Among my proclivities, I happen to be a casual fan of Mixed Martial Arts. I even wrote a short paper on it for one of my university courses. You don’t need to be a fan of the sport though, to have heard the recent news that fighter Anderson Silva, in his bout against Chris Weidman, snapped his leg in two at the shin, ending the match and ensuring that he won’t be stepping into the ring for a good long time.
The responses to this have been fairly predictable. A lot of people immediately brought up a video made a year ago by Bas Rutten as to how to avoid breaking your shin when throwing low kicks. Some have pointed out that the injury may have been intentional, as Weidman trained leg checks in order to counter Silva’s low kicks. Even the mainstream media hopped in on the discussion. TIME, a once serious and respected media outlet, proved once again their fear of anything even remotely associated with testosterone by labeling MMA “too violent“. I shy away from personal attacks here at “The Legionnaire”, and I won’t make an exception in this case, but I will say that the author of that piece looks like the kind of person who would claim that MMA is too violent.
Do these analyses have some merit? Yes, but as per usual, I’m going to eschew the obvious point of discussion and focus on something deeper that I see. Now, the point that all of the previous analyses have made is that they focus on the rarity of something like this, how the odds of it happening are incredibly slim, and even though there might be steps to take to prevent this sort of thing, one would have to be very prescient indeed to prepare and accommodate something like this.
I don’t think I like the underlying paradigm these guys are operating off of. Yes, something like this is incredibly rare, but far from unheard of. Injuries happen. This kind of injury happens. What all these analyses are doing isn’t just to rationally explain why this happened, but also to comfort themselves, for if you can rationalize why something happened, you can just as easily rationalize why it won’t happen to you.
The overwhelming majority of people who saw this event were made uncomfortable by it. This is a natural human reaction, as we sympathize with those who feel pain. In that moment, we all imagined what it must feel like to have your shin bone snapped savagely in half. Yet running away from an imaginary feeling because it makes you uncomfortable, and rationalizing your actions later is not an optimal way to approach the situation.

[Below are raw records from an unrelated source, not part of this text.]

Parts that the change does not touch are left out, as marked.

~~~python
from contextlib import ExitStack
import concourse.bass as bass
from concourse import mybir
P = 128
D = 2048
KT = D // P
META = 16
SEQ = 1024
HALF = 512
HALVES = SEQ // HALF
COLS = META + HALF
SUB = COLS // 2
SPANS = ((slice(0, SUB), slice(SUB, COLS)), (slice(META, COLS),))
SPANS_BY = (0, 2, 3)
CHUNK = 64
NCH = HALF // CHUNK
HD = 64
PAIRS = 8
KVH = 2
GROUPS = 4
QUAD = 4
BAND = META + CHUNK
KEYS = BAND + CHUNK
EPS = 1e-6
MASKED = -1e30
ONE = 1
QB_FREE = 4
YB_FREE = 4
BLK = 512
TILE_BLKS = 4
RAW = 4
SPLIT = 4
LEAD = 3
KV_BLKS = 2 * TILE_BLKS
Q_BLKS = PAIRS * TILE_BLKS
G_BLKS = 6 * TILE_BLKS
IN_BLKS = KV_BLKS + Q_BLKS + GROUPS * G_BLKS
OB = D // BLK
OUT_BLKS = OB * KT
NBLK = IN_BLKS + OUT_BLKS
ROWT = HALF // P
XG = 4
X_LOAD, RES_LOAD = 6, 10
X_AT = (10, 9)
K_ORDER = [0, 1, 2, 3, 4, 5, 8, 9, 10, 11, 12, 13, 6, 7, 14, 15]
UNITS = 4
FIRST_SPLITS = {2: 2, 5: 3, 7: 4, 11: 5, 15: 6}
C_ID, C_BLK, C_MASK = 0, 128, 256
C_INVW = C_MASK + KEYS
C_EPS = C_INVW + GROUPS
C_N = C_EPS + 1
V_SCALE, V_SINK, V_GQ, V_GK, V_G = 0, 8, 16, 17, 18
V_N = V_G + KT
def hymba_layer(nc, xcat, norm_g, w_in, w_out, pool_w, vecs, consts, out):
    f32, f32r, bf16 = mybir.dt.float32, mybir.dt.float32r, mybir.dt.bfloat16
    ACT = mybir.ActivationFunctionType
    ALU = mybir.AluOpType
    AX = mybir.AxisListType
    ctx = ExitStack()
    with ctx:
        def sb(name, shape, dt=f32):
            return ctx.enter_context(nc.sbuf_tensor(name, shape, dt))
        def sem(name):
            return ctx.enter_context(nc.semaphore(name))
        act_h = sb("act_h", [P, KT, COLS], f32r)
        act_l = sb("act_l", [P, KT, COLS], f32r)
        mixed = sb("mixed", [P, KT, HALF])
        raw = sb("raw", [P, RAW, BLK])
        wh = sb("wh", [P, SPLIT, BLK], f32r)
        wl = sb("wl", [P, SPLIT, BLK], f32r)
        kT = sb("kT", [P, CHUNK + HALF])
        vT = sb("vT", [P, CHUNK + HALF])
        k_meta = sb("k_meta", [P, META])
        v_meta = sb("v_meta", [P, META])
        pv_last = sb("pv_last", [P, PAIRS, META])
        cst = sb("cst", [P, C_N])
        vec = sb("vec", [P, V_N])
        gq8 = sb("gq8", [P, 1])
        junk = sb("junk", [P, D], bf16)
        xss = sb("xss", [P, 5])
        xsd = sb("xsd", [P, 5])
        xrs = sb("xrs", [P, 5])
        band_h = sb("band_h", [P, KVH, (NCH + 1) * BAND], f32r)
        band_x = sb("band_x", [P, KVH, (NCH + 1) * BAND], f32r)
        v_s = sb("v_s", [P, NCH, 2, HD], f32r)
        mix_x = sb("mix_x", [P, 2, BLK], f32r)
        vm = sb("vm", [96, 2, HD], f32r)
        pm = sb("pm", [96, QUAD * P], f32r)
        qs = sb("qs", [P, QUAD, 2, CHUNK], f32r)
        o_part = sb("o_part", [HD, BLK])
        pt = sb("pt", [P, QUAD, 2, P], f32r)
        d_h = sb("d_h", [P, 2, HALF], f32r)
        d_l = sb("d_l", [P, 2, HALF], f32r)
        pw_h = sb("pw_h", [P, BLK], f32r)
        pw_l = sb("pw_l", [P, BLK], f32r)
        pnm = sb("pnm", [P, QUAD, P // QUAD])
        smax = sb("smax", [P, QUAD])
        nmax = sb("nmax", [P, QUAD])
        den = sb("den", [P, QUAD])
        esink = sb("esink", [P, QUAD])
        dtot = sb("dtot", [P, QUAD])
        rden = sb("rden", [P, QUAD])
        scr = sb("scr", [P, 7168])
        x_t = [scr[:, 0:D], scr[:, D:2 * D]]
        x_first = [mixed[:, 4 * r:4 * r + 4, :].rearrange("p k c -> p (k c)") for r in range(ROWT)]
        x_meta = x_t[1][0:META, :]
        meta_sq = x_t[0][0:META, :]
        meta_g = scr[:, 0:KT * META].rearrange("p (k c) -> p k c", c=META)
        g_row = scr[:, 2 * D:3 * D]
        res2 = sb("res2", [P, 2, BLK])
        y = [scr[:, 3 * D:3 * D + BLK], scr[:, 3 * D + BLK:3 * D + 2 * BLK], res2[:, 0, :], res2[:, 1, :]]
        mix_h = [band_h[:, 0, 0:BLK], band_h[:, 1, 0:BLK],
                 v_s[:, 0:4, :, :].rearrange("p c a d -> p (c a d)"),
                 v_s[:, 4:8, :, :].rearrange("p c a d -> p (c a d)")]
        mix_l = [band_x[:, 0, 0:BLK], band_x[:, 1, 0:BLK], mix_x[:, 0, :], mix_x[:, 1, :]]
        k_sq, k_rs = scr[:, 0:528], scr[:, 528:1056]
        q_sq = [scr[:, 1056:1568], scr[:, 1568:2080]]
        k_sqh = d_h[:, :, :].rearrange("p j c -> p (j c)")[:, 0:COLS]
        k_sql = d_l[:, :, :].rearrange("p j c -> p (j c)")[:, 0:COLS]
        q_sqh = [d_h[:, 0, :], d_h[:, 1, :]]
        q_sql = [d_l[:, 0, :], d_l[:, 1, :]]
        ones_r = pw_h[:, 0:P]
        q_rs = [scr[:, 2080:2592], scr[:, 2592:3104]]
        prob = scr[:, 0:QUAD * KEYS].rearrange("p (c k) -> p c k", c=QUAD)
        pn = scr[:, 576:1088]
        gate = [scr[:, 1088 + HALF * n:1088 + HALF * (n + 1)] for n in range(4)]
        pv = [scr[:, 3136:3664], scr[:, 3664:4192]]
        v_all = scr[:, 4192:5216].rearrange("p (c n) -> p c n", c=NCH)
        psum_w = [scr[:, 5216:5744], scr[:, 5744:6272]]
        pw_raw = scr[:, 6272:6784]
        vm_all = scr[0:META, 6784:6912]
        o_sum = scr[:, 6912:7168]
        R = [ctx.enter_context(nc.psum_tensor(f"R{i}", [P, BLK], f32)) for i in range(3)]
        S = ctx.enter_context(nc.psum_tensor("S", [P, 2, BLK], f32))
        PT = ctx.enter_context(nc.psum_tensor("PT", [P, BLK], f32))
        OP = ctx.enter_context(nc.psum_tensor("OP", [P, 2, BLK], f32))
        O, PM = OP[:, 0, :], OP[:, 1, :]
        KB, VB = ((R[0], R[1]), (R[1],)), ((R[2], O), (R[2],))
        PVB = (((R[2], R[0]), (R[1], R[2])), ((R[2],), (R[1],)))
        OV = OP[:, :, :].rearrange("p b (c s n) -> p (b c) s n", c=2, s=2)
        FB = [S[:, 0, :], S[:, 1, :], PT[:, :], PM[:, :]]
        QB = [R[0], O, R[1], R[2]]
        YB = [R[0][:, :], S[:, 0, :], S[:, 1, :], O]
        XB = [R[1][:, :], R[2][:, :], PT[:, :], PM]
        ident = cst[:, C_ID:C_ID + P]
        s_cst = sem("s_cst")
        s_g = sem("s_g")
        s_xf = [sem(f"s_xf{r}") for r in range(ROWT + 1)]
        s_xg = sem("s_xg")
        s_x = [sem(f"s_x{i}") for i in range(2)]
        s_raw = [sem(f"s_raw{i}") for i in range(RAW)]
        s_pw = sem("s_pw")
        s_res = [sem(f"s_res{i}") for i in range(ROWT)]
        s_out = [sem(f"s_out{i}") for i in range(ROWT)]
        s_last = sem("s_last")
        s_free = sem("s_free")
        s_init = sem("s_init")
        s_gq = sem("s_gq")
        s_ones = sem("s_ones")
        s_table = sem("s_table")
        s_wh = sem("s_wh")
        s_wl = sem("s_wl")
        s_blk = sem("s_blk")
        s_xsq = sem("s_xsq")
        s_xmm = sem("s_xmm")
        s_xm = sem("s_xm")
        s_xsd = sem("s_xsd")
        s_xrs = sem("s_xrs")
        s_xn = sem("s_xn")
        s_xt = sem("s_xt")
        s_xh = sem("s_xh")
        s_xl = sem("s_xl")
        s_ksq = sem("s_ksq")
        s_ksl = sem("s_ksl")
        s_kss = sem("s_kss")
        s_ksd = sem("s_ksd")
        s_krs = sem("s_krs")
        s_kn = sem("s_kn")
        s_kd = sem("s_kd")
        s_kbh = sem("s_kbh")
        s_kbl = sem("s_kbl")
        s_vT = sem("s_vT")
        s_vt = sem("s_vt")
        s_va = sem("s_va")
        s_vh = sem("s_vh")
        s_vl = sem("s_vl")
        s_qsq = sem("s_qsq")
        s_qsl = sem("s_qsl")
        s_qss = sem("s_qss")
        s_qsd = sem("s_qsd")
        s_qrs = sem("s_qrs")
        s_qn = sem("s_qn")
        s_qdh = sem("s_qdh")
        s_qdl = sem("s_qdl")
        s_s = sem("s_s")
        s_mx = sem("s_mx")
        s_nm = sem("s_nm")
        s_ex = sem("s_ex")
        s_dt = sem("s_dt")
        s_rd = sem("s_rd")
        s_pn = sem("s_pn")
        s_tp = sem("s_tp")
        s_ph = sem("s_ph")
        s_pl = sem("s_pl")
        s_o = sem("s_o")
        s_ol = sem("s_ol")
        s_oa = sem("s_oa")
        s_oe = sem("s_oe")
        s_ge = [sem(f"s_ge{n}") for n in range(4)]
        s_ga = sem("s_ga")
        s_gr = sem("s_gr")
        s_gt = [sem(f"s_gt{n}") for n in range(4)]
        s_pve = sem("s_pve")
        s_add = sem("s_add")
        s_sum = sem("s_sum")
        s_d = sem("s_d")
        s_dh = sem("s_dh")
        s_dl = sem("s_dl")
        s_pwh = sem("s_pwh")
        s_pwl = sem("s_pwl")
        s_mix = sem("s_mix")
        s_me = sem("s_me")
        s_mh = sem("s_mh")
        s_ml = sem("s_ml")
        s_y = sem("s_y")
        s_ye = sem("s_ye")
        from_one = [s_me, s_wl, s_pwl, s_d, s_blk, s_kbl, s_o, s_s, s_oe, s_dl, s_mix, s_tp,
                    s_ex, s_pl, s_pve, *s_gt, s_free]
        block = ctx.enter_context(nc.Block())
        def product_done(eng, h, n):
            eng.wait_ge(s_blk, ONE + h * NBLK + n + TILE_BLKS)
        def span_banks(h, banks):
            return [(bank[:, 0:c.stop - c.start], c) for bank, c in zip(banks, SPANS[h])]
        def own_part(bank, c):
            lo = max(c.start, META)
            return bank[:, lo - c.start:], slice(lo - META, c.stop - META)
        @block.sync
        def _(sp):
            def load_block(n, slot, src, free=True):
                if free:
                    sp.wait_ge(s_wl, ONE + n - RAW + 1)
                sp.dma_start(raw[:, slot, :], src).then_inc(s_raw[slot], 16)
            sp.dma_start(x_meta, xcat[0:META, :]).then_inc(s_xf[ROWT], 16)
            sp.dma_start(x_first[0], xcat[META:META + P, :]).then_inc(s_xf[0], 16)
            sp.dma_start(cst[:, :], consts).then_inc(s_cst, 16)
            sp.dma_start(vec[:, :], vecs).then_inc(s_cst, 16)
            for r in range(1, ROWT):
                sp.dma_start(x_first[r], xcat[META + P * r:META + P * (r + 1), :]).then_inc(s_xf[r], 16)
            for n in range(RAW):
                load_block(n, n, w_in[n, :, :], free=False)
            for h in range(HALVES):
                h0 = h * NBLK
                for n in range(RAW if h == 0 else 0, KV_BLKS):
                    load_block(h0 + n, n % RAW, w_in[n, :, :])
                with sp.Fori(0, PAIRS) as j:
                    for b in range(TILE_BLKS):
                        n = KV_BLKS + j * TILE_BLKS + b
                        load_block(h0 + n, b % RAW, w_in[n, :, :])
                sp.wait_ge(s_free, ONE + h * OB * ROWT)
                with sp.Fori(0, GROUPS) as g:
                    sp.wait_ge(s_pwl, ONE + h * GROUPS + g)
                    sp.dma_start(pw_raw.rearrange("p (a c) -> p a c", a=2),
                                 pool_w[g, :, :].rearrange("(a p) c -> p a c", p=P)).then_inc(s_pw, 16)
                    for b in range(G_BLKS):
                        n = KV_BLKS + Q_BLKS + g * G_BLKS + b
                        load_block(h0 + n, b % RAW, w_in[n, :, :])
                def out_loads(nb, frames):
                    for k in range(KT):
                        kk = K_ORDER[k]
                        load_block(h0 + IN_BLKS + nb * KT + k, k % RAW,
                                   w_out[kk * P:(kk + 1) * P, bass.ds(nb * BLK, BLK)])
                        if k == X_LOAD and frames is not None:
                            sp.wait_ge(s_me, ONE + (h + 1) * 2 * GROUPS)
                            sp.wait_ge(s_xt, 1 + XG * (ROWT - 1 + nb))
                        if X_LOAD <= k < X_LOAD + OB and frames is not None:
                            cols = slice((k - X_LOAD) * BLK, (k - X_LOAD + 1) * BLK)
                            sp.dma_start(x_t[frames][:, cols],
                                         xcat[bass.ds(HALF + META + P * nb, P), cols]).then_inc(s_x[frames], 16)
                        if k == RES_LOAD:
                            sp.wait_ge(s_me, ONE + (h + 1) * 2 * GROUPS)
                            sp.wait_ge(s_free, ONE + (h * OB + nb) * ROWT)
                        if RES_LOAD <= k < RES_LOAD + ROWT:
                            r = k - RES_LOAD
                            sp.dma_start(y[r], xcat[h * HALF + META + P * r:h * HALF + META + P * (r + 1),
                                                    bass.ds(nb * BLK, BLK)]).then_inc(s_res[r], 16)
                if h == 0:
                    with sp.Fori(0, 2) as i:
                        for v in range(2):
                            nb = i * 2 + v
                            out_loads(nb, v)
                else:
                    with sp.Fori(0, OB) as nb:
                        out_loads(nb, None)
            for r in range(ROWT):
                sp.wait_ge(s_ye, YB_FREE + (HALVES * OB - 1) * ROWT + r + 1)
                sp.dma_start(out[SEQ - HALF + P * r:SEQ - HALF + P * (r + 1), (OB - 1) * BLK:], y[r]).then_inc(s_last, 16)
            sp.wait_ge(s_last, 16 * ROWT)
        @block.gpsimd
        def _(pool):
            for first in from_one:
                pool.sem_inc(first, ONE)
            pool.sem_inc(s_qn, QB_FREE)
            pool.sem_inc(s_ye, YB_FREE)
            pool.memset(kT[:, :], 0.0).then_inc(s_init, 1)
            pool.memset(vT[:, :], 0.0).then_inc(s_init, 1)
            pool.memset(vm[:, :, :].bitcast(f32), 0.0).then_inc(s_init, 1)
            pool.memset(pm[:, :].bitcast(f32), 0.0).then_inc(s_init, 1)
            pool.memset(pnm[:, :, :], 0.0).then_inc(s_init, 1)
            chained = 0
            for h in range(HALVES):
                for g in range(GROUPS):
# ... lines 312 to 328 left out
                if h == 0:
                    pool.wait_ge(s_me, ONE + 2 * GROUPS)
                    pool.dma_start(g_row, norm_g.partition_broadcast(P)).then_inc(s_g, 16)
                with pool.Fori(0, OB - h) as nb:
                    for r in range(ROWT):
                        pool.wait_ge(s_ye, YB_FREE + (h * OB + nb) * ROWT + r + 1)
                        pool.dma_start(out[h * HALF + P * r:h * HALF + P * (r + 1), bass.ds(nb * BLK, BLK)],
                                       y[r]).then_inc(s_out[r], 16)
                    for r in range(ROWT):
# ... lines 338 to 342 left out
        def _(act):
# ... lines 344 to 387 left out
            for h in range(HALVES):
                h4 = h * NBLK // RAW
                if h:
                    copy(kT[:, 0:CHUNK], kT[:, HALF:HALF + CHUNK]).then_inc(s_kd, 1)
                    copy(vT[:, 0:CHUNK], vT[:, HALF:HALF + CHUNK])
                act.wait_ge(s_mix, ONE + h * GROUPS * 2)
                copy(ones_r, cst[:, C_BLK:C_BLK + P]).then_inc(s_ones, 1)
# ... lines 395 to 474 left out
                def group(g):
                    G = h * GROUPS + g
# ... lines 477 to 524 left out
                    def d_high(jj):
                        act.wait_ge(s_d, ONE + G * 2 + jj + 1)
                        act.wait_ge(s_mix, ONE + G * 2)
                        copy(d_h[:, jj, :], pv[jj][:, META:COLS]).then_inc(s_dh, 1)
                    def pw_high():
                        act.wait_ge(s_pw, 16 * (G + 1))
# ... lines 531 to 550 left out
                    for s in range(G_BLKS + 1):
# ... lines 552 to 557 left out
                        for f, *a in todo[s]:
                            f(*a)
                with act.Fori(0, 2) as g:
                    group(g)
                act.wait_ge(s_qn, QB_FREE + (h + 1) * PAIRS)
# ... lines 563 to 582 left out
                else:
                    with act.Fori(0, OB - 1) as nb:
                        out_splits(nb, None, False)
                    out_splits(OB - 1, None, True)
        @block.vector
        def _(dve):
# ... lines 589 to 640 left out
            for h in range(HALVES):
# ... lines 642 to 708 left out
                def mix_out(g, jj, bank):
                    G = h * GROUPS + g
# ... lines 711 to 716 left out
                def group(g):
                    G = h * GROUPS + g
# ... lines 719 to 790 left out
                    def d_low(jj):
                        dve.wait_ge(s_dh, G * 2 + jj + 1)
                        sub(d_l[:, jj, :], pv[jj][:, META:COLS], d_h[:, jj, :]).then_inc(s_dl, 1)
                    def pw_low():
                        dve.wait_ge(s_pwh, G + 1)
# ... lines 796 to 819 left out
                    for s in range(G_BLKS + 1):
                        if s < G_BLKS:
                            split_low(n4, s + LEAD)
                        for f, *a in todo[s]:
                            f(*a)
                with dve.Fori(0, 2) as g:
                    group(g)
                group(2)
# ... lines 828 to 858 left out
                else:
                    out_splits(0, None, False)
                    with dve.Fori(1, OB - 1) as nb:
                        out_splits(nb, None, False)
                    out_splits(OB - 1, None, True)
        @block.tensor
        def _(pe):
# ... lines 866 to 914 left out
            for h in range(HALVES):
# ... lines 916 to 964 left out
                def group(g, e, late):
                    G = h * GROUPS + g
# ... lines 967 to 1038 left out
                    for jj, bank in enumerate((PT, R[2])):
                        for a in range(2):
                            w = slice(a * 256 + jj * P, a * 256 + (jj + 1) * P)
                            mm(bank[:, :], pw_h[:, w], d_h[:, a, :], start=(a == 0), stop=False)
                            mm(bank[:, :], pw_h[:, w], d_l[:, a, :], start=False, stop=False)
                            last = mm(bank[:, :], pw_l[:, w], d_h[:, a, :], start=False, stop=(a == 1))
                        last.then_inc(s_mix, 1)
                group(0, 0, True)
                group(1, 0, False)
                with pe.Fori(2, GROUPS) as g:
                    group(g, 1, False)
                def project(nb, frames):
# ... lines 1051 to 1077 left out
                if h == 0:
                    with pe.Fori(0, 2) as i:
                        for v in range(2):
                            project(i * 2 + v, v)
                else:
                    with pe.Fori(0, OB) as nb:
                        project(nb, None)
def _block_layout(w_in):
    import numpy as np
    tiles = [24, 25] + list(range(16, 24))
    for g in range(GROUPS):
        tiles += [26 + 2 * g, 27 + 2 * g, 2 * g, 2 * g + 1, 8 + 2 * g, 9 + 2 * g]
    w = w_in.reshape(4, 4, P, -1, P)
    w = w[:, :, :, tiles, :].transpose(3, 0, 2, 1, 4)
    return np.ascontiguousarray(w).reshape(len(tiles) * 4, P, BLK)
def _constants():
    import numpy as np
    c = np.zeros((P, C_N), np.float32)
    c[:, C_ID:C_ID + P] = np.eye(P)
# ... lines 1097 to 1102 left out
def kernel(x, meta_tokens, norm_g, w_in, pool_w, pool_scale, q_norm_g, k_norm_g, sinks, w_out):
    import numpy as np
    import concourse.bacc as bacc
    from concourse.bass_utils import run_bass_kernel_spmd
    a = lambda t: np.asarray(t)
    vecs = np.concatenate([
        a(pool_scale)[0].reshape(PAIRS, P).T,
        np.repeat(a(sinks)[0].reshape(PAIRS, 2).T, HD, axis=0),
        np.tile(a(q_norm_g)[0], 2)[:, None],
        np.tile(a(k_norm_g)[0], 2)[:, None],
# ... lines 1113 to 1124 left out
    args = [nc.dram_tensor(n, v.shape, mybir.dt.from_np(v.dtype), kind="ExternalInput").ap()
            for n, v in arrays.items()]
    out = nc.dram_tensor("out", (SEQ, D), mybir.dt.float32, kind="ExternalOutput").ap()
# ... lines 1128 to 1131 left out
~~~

The reality that all those individuals seek to deny is this: crippling injuries happen, and are a risk that is run anytime you engage in intense physical activity. If you’re a martial artist, you have to realize and accept that grievous injury is always a possibility when you step into a fight, even in circumstances as tightly controlled as professional fighting.
Instead of trying to rationalize away incidents like these, it is imperative that you accept that bad things can and will happen to you. This doesn’t just apply to physical harm. Bad relationships, financial woes, bureaucratic misfortune…etc. Life has a way of throwing one for a loop every once in a while.
The lifestyle you live and the choices you make certainly affect how much risk you have to live with day-to-day, yet it can never be eliminated entirely.It doesn’t matter how much risk you’re willing to take. Sooner or later, the downside you fear will happen. How will you react when that day comes?
This is what I mean when I call on Reactionaries to be men of steel. We must possess the fiery will and iron resolve necessary to stay focused and disciplined no matter the circumstances that befall us. This isn’t a reactionary thing, a traditional thing, and anti-modern thing, or anything of the sort. This is a life thing, one that any Legionnaire would be prudent to embrace.
Accept risk. Accept danger. Accept that bad things will happen. Minimize the odds of them occurring if that’s what you prefer, but never think that you can avoid the unpleasant entirely.
As thoughtcriminals professing beliefs that inveigh against modern orthodoxy, we already take on a certain amount of risk in regard to public perception and financial livelihood. Every so often, the more public among us get swatted. We need to accept that this sort of thing could happen to any one of us, and make arrangements to deal with this inevitability, if not for ourselves personally, then for our brethren in revolt against the modern world. We need to strengthen the bonds among us, and form a community with ties deeper than the electronic. Then, we can begin assessing courses of action that are not merely reactive, but also proactive.
What will we do when the hammer of the Cathedral swings down upon us, when we are truly tested and forced to fight to survive? That is when we will truly be defined. That is what we need to be ready for.